While you're disturbed, can we throw a party assuming 40d20 will be faster?

That would depend if you have idle folks here and a meeting hall assigned...

[PencilinHand]

Yep. Careful micro-management cut the critically important graphicst::display function's cost by 4x.

I am most disturbed. Compilers are supposed to be smarter. Like GHC.

While you're disturbed, can we throw a party assuming 40d20 will be faster?

That would depend if you have idle folks here and a meeting hall assigned...

Well, I am idle, and I have a table over here.... Now where is that Strawberry wine.

[kuaera]

Just an FYI: the linux version links to libjpeg.so.8, and only libjpeg.so.62 is available on my system; making a symbolic link from libjpeg.so.8 to libjpeg.so.62 appears to work without problems, but linking to libjpeg.so would probably allow those of lesser troubleshooting skills on linux to use the game.

[Baughn]

The code under active development is in the "matrix" branch of the git repository; you need to look at that if you want to see how it actually works.

And yes, 40d20 should be slightly faster.

[vyznev]

While you're disturbed, can we throw a party assuming 40d20 will be faster?

That would depend if you have idle folks here and a meeting hall assigned...

Well, I am idle, and I have a table over here.... Now where is that Strawberry wine.
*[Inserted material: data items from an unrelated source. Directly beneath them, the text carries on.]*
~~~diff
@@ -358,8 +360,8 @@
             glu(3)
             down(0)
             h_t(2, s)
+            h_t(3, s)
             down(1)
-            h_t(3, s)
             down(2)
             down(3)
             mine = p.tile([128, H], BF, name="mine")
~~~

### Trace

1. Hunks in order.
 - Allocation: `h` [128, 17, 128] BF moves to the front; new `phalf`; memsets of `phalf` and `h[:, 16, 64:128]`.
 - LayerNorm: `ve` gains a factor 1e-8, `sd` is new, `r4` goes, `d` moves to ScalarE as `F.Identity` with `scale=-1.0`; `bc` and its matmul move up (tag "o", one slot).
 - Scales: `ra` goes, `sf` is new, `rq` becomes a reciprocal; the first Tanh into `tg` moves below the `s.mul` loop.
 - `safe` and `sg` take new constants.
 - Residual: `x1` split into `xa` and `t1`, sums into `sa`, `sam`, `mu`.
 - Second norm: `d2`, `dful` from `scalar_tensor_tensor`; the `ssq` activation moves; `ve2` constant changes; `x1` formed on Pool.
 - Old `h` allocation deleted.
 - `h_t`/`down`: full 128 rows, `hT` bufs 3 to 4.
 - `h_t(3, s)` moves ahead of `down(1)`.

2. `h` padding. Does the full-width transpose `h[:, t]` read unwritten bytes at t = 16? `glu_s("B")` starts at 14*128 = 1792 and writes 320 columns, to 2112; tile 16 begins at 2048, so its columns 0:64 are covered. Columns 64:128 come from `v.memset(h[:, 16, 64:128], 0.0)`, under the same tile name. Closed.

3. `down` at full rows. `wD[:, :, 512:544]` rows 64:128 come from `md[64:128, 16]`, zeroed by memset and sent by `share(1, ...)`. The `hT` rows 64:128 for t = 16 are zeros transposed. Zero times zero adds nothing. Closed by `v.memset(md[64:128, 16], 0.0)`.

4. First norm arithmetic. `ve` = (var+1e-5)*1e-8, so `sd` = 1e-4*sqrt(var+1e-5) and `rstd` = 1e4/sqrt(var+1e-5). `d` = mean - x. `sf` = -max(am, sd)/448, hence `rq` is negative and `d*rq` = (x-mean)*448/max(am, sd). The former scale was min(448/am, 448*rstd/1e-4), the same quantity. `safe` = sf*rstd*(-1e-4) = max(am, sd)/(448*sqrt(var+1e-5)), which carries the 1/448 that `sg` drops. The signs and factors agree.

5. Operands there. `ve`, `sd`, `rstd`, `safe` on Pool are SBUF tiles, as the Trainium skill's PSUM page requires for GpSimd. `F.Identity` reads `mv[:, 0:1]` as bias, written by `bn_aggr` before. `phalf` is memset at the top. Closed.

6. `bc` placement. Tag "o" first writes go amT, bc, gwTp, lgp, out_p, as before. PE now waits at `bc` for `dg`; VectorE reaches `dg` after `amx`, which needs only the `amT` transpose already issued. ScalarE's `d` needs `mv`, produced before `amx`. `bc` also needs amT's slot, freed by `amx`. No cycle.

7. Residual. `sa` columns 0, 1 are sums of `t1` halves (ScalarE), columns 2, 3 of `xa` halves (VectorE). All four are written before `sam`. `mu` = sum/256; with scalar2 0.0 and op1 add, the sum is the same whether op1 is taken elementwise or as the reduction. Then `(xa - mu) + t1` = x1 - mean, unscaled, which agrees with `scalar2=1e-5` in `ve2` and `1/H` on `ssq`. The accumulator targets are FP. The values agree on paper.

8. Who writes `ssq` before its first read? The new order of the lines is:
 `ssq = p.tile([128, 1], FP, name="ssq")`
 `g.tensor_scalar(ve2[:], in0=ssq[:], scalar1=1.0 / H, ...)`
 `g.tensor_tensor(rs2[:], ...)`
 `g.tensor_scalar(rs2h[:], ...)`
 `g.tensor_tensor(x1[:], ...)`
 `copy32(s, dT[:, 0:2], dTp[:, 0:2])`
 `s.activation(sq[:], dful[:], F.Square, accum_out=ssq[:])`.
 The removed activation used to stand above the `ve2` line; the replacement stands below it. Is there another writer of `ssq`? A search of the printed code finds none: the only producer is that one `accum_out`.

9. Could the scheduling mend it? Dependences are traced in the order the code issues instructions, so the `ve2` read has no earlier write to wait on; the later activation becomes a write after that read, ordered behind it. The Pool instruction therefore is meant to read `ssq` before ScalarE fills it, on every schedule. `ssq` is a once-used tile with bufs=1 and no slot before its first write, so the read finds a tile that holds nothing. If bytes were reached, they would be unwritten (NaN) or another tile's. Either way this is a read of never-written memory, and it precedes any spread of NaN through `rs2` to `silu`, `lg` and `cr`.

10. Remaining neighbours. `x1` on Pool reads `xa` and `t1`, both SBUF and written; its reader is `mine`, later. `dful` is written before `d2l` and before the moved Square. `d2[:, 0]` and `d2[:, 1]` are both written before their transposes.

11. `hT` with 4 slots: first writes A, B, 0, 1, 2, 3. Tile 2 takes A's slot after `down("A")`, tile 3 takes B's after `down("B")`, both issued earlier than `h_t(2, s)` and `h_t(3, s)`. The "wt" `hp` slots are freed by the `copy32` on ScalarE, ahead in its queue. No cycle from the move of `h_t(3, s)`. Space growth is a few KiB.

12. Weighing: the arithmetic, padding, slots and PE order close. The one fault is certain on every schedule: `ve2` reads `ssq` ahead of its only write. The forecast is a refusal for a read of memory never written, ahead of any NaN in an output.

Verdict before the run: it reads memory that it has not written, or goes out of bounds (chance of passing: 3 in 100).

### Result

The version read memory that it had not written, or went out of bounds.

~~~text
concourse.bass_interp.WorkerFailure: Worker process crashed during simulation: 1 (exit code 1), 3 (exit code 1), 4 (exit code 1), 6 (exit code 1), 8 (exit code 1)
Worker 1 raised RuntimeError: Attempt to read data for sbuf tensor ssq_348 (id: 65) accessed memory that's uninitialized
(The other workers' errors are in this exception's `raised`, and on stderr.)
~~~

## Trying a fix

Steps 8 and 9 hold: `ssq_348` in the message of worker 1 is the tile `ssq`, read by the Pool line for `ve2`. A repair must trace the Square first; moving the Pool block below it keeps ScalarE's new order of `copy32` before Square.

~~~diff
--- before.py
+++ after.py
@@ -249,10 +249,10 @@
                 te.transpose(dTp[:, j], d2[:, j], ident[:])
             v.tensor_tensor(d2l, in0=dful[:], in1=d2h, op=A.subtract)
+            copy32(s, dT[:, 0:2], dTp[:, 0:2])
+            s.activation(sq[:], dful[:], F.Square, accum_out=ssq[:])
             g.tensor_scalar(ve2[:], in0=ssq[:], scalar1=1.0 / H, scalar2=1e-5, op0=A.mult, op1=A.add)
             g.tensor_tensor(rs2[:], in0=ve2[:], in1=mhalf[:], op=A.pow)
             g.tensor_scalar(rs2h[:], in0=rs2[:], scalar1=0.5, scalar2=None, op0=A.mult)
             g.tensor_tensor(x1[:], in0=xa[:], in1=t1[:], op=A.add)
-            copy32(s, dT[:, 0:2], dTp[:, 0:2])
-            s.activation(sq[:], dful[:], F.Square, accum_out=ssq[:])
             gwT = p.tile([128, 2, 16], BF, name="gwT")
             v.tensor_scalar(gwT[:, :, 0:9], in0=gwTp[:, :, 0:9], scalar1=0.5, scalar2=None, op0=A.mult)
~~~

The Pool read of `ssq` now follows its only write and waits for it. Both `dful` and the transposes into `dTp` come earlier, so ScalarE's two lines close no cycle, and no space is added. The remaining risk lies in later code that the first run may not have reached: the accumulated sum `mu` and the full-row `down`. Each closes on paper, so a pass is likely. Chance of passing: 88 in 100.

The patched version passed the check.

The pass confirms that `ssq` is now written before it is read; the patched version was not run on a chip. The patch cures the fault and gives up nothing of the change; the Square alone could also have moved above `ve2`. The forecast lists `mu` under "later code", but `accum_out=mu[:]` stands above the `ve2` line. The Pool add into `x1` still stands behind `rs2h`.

Fun off-topic fact: If you let your dwarves do nothing but hang around in a fancy meeting hall and hold parties all the time, the socialization will keep them so happy that they'll be permanently ecstatic even if you don't give them any booze at all!  Or beds or chairs or tables, for that matter.

(In fact, my recent experiences suggest that if a bunch of idle dwarves run out of both booze and water, they may still continue happily slacking off together until they drop dead of dehydration, still ecstatic.  I haven't confirmed this in a controlled experiment yet, though.  Also, the last ones to survive might eventually become unhappy after enough of their friends have croaked.)

After a few years of non-stop partying they'll also end up superdwarvenly strong, tough and agile.  The exact mechanism by which social interaction causes them to gain these stats is unknown, but it seems reasonable to presume that it must involve more than just standing around and talking.

...we now return to your scheduled, um, programming.